Upma is a popular and common breakfast recipe from South India. This recipe is made using roasted rava, salt and water as the main ingredient. This is an easy breakfast and takes only less than 15 minutes. So, if you are in a hurry burry or woke up late by chance,you can easily go for this breakfast for your family.

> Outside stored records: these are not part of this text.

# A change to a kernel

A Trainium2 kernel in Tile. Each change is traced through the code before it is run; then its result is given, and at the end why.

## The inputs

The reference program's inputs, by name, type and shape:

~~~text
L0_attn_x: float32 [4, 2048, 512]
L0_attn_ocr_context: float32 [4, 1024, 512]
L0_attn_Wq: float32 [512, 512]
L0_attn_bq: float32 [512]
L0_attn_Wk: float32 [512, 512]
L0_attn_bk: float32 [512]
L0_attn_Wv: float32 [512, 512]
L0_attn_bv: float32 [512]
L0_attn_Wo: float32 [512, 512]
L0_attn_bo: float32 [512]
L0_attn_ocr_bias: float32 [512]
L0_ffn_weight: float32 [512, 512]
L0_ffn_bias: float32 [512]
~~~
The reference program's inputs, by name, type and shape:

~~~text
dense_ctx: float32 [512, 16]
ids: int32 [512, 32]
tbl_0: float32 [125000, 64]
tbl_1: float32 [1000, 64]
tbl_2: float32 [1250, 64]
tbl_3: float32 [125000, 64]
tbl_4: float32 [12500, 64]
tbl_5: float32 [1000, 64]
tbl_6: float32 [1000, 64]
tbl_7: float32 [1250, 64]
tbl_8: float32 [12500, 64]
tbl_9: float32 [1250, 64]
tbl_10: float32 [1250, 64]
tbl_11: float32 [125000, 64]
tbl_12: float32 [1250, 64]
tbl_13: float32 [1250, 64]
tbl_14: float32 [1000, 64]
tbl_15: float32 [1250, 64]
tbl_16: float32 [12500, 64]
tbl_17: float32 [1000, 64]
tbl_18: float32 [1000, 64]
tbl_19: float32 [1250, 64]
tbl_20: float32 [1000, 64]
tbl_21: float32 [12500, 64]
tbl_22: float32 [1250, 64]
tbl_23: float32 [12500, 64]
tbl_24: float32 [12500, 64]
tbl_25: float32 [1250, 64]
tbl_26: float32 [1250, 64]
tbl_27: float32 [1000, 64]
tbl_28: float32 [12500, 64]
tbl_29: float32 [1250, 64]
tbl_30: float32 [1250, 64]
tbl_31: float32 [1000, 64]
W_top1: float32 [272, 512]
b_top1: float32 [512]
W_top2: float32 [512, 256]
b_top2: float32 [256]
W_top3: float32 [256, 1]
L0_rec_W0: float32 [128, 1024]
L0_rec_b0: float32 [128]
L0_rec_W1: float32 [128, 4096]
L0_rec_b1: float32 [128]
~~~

Even the Bachelors can try it as it is very easy to prepare.

Rava upma

First let’s see the ingredients for this preparation.

Ingredients :

  • Roasted Rava/Semolina- 1 cup
  • Finely chopped Onion – 1
  • Grated carrot – 1
  • Green chilli finely chopped – 1
  • Chopped ginger – 2 tspn
  • Grated coconut – 3 tbspn
  • Mustard seeds – 1 tspn
  • Urad dal – 2 tspn
  • Bengal gram – 1 tspn
  • Curry leaves
  • Salt
  • Hot water – 3 cups
  • Coconut oil – 2 tbspn
  • Ghee – 1 tspn

Method of preparation:

  • Heat oil in a pan
  • Sputter Mustard seeds,urad dal and
  • Add onion,carrot,green chilli,curry leaves and ginger
  • Saute well till the onion becomes translucent
  • Add salt,grated coconut and saute for 1 minute
  • Add 3 cups of hot water
  • Allow it to boil
  • Taste and adjust the salt as per your taste
  • Add the roasted rava to the boiling water,make sure the flame is medium
  • Mix well and close the pan and cook for 2 minutes
  • Add ghee to it and mix well
  • Open the pan and transfer the upma to serving plates
  • Garnish our delicious upma with curry leaves.